“CHAQUETAS”: CLASIFICACIÓN DE LOS AFICIONADOS MEXICANOS AFECTOS A LAS EXPRESIONES ESPAÑOLAS.

CURIOSIDADES TAURINAS DE ANTAÑO EXHUMADAS HOGAÑO.

 POR: JOSÉ FRANCISCO COELLO UGALDE.

   El término de “chaquetas” no es nuevo para el lenguaje taurino de finales del siglo XIX. Ya desde la época de la independencia y más tarde, durante los difíciles momentos por los que transitó nuestro país en búsqueda de una estabilidad política, social y económica más firmes, hubo entre los bandos en conflicto diferentes acusaciones que respondían de manera cada vez más intensa y procaz.

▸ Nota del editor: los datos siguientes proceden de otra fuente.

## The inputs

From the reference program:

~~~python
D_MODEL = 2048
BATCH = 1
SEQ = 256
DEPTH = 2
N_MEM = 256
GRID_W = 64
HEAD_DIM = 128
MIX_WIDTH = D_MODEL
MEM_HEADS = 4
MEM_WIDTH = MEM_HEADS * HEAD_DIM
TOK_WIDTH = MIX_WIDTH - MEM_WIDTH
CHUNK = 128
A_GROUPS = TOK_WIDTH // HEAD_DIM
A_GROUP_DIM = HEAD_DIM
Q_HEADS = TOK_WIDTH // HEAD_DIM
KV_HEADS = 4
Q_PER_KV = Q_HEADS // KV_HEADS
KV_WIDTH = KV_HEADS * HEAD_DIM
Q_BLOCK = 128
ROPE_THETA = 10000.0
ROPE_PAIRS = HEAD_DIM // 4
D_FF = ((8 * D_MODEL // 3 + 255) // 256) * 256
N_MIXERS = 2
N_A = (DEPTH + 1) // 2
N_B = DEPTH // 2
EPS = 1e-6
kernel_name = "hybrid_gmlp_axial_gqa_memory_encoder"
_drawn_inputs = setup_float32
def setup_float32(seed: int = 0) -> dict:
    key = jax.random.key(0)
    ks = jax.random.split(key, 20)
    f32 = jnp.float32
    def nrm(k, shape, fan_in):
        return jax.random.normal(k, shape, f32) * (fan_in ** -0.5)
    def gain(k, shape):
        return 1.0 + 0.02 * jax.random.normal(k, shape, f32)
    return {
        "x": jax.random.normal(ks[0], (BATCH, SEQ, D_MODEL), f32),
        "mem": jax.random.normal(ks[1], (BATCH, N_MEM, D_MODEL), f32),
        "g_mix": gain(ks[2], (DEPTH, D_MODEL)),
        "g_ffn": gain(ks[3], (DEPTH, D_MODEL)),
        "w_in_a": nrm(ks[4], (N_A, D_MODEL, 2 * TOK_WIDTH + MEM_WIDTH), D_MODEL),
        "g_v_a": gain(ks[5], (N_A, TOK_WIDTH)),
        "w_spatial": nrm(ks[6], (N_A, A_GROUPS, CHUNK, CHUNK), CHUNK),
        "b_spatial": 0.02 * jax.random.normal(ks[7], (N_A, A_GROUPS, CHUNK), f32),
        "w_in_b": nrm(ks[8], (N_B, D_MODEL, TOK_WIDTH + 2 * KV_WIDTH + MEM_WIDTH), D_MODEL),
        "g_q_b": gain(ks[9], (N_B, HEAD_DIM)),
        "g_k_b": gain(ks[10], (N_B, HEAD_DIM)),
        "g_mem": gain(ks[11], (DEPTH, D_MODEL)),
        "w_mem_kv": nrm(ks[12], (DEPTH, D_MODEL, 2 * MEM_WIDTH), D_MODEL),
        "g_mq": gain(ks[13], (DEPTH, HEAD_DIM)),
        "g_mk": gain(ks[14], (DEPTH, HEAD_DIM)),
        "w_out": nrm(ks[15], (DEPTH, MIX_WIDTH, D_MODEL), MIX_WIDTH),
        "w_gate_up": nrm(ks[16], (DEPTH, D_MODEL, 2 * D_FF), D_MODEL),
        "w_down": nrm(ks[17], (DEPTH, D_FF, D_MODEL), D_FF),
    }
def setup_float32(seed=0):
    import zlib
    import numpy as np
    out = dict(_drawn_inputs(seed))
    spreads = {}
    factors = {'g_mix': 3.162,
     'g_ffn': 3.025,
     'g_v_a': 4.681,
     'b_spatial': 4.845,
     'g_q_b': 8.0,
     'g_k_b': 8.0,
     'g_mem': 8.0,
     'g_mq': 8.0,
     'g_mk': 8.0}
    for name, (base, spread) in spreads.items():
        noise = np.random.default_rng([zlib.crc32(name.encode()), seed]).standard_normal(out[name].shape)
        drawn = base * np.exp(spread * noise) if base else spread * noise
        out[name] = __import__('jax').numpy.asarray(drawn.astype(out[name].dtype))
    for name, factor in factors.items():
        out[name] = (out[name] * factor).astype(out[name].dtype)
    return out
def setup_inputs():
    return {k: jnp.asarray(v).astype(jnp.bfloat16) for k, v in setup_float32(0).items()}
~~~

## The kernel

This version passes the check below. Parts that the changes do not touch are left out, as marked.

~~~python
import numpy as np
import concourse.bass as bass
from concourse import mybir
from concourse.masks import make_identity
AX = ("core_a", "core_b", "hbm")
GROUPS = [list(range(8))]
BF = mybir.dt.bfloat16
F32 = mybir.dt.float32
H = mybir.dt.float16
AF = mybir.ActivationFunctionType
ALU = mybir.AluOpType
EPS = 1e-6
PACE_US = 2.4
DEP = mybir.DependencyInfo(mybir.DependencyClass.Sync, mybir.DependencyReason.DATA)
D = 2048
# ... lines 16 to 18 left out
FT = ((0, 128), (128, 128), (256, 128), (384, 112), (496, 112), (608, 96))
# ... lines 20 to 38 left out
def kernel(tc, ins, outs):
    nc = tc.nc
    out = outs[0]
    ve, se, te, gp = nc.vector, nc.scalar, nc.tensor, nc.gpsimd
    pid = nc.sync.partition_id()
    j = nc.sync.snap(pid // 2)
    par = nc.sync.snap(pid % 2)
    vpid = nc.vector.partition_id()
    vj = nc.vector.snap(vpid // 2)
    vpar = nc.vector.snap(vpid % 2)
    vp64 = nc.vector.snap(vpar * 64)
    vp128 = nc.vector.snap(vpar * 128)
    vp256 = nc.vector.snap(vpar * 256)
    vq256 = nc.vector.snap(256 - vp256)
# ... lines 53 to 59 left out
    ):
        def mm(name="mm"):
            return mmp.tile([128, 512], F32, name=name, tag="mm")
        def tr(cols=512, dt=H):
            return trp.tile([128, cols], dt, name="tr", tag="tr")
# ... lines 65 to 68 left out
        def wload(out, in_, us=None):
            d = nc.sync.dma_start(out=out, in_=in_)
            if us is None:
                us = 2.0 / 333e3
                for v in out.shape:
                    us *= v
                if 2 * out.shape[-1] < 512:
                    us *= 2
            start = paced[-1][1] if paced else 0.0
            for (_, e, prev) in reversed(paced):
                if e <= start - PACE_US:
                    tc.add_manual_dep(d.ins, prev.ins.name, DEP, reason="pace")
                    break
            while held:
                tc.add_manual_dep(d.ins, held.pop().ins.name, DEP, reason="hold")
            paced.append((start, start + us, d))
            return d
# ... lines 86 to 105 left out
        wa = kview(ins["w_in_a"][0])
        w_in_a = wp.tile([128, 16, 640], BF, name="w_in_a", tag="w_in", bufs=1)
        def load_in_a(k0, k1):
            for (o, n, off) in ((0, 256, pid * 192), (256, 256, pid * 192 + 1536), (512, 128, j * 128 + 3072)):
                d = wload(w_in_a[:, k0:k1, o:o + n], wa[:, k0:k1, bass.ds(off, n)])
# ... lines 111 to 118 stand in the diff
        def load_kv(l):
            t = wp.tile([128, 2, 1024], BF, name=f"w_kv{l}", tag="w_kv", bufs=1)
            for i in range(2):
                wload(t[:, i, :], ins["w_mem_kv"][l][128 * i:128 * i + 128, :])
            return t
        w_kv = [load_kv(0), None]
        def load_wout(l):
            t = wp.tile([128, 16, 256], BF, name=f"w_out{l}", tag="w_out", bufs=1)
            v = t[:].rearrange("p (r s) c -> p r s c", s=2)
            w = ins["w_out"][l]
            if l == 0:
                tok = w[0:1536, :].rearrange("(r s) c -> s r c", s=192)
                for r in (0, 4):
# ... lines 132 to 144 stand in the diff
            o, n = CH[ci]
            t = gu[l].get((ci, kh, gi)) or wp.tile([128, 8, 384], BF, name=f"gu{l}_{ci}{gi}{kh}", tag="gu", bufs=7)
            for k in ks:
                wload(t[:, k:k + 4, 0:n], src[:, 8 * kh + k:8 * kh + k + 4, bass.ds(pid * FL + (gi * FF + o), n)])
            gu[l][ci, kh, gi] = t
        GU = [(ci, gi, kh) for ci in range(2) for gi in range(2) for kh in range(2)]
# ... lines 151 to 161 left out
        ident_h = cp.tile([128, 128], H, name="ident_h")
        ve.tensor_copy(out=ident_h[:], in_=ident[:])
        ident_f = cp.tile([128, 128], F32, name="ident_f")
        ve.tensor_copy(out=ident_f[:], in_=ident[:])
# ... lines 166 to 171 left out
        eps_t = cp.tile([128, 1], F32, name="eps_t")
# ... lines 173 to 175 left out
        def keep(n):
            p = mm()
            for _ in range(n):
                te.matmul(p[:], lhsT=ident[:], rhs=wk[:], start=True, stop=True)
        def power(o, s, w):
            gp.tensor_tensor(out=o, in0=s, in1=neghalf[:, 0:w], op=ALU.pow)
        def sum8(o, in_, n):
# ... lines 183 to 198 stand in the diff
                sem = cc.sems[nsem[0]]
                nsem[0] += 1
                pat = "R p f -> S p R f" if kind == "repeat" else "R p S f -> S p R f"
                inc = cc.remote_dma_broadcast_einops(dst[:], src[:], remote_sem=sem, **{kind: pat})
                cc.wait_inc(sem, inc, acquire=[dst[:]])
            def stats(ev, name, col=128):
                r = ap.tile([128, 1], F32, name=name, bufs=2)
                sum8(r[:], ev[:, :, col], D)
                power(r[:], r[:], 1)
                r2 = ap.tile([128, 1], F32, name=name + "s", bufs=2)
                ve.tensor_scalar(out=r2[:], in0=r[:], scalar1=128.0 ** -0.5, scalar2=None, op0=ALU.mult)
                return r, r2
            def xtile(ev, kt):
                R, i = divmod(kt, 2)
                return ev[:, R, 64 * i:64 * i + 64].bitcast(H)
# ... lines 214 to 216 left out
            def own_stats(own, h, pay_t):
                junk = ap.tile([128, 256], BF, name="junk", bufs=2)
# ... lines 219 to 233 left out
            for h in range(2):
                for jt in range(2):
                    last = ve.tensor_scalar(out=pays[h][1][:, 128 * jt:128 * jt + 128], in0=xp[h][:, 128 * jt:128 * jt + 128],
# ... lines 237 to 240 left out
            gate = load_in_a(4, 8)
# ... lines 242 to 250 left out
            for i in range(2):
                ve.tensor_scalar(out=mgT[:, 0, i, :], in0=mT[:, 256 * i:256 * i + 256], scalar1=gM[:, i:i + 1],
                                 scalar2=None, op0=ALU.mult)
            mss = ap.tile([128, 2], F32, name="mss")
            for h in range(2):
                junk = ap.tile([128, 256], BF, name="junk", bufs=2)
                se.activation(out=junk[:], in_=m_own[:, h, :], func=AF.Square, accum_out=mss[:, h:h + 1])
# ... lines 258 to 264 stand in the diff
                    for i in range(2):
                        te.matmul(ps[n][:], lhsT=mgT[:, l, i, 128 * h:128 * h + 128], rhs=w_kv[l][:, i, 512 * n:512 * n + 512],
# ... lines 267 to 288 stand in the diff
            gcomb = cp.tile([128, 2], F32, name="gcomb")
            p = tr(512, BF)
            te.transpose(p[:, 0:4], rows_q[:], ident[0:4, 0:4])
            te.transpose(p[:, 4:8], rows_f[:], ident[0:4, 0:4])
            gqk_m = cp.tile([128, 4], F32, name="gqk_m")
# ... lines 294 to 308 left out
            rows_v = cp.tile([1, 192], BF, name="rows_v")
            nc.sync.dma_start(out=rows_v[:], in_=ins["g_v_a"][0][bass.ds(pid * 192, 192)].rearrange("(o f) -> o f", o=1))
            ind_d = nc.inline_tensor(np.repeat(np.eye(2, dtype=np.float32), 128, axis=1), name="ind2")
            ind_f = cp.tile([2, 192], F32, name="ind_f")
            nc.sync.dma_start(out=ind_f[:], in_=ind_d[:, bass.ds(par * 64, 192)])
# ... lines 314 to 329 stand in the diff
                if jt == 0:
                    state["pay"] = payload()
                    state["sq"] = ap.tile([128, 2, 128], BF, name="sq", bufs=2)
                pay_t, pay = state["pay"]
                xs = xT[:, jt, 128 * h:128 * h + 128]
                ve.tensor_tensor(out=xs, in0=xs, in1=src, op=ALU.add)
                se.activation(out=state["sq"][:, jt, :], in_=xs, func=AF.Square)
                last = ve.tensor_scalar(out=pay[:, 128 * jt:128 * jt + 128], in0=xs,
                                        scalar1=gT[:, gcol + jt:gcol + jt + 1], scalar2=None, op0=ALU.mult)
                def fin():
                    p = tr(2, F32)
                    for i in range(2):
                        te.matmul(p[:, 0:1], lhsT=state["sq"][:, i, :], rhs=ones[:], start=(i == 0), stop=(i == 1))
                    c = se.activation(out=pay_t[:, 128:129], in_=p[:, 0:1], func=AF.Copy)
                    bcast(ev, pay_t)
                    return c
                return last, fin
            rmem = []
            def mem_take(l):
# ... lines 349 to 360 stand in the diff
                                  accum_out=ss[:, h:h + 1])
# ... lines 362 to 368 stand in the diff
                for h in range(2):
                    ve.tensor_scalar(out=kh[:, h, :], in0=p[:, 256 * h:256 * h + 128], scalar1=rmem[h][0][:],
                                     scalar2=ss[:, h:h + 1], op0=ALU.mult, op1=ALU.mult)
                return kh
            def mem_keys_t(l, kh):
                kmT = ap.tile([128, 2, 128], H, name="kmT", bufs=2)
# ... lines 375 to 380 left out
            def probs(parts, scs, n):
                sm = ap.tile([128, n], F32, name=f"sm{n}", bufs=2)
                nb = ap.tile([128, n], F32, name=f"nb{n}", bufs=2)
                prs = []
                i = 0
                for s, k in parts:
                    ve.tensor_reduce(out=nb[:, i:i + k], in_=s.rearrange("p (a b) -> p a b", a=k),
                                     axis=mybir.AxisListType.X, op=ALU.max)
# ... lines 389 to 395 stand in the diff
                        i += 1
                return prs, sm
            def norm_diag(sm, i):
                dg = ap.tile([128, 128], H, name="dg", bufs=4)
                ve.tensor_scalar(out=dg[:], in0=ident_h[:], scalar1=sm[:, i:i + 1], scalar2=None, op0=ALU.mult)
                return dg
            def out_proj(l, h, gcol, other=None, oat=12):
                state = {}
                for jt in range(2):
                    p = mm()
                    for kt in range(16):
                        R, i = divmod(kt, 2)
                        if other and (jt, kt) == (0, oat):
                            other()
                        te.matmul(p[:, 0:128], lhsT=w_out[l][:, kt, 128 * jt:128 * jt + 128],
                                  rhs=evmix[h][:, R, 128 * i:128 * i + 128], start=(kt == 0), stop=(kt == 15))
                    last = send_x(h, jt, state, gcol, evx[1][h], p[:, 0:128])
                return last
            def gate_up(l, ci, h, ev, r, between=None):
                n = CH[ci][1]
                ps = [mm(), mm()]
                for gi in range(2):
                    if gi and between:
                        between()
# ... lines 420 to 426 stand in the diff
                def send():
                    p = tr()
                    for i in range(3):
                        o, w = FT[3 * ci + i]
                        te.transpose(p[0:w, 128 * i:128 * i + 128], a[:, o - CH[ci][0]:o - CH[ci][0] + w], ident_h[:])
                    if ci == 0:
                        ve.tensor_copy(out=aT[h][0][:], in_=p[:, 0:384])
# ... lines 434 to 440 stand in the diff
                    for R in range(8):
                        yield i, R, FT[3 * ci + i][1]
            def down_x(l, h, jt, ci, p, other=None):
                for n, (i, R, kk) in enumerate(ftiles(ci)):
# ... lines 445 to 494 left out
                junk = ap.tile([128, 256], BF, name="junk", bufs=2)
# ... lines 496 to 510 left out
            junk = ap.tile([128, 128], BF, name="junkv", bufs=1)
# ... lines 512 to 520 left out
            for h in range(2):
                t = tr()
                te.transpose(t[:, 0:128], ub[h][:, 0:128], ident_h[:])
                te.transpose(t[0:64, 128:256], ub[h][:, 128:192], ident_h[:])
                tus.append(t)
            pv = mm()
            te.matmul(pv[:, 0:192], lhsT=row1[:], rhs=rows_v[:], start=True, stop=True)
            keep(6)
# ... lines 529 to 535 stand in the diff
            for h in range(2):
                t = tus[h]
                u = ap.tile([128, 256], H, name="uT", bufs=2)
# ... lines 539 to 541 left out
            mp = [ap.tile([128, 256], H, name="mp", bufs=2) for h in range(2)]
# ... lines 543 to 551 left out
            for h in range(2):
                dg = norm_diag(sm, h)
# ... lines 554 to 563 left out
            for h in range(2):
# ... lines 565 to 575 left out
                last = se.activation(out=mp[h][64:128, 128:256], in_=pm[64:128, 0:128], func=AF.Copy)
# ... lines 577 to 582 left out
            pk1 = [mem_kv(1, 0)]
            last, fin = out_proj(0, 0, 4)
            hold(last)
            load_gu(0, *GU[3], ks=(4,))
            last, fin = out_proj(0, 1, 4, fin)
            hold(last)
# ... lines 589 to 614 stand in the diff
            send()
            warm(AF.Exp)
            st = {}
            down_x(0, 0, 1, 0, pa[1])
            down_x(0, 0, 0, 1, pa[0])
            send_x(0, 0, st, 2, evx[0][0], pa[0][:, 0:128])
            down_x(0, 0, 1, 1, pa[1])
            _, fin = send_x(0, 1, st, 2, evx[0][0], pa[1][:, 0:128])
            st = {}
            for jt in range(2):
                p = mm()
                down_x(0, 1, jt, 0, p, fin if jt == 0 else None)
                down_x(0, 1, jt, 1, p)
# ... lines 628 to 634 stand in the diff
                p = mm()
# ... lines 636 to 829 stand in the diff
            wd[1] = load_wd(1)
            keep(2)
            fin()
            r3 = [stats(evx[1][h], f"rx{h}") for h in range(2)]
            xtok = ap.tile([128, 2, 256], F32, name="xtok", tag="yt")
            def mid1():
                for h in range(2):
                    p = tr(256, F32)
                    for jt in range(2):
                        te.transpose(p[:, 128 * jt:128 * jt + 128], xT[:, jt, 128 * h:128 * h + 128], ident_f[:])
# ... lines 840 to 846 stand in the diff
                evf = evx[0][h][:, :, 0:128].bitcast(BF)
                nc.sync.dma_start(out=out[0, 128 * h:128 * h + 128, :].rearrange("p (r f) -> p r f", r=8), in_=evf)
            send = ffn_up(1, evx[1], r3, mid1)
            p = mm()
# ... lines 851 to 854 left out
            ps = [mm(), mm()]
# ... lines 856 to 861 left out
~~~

Uno de ellos fue el de “chaquetas”, que habla de traición, de los traidores, de quienes se manifestaban a favor todavía de los influjos españoles, mismo del que se emanciparon vía el terrible costo de muertes ocasionadas por el movimiento independentista. Desde luego que hubo algunos mexicanos metidos en política que consideraron oportuno el retorno de ese sistema, dadas las condiciones de inestabilidad que percibían, a lo cual solo se les tachaba de “chaquetas”. Sin embargo ya no era posible, en virtud de las razones con las que el imperio español controlaba las aspiraciones de sus colonias en América, mismas que ya habían alcanzado un estado de madurez, suficiente para emprender sin ningún tipo de tutela lo mejor de sus destinos.

   Y ya metidos en asunto de toros, allá por 1887, cuando además de reanudarse las corridas en el Distrito Federal, tras haber soportado casi 20 años de suspensión, pronto, muy pronto se incorporó y se mostró impetuosa una modalidad cuyo peso trascendería hasta desplazar los viejos esquemas del toreo, que tanto gustaban. Sin embargo, con la asunción del toreo de a pie, a la usanza española y en versión moderna, los gustos se refinaron aún más, por lo que de manera muy rápida toreros y afición fueron haciendo suya esta forma de expresión, estimulada desde diversas tribunas periodísticas que también se mostraron a favor de la novedad, que se tornó cambio necesario en el ambiente mexicano.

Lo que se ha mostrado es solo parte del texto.